[Available records]
--------------------------------
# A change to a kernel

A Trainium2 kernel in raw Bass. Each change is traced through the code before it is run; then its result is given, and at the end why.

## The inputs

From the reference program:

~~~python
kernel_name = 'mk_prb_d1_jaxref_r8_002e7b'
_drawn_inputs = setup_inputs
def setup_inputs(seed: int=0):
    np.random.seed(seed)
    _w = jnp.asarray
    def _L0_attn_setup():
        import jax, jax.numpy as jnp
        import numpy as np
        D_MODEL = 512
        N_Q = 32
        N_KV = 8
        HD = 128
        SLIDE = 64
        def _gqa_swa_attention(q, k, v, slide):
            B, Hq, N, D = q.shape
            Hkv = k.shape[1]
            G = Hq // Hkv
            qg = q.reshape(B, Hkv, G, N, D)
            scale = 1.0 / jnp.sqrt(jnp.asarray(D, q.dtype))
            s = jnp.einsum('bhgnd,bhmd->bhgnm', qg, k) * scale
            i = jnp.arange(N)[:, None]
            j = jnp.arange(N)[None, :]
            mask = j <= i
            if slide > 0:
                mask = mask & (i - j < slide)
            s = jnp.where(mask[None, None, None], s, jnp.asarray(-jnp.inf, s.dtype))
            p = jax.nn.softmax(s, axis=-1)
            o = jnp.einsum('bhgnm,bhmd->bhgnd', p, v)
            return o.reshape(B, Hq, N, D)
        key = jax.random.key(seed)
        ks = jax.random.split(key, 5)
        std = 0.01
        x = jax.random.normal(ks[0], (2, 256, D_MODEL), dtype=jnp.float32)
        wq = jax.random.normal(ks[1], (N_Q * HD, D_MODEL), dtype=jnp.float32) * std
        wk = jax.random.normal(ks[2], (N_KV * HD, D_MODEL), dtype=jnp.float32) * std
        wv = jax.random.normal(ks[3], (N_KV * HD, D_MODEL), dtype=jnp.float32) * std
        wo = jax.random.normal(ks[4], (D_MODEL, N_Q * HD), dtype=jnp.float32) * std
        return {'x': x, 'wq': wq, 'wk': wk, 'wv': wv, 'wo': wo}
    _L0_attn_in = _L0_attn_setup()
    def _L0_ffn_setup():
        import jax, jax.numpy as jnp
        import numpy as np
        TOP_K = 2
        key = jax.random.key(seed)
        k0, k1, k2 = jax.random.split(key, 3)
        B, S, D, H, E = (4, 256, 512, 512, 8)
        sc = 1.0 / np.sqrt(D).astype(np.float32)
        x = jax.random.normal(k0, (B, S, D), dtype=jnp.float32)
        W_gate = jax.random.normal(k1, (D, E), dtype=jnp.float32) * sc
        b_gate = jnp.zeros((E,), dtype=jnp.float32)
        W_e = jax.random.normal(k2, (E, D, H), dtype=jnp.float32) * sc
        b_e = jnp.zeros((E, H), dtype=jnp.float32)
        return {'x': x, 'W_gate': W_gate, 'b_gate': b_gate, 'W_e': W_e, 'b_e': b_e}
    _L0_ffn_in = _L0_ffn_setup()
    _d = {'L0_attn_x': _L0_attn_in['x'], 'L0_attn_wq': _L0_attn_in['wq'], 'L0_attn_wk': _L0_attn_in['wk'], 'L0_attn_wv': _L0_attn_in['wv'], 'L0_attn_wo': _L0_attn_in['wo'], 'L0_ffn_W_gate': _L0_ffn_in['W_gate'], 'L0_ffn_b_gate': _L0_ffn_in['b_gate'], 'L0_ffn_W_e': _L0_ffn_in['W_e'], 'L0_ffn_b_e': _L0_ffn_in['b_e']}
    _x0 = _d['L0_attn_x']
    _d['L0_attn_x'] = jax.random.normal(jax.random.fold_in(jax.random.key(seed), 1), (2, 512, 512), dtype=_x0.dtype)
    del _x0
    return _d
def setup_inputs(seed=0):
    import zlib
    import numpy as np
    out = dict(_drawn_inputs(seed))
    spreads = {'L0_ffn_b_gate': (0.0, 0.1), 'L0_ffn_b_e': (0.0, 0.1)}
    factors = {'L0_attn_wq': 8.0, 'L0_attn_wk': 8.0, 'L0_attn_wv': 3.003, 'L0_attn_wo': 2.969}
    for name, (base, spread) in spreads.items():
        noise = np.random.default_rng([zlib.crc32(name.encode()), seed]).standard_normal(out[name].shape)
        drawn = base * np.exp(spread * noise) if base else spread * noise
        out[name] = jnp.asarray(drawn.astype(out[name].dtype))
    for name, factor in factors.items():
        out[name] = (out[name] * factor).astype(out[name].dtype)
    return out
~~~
--------------------------------
[Exercise] Whenever the string "bhgnm" turns up in a line above, copy that line out.

[Exercise answer]
            s = jnp.einsum('bhgnd,bhmd->bhgnm', qg, k) * scale
            o = jnp.einsum('bhgnm,bhmd->bhgnd', p, v)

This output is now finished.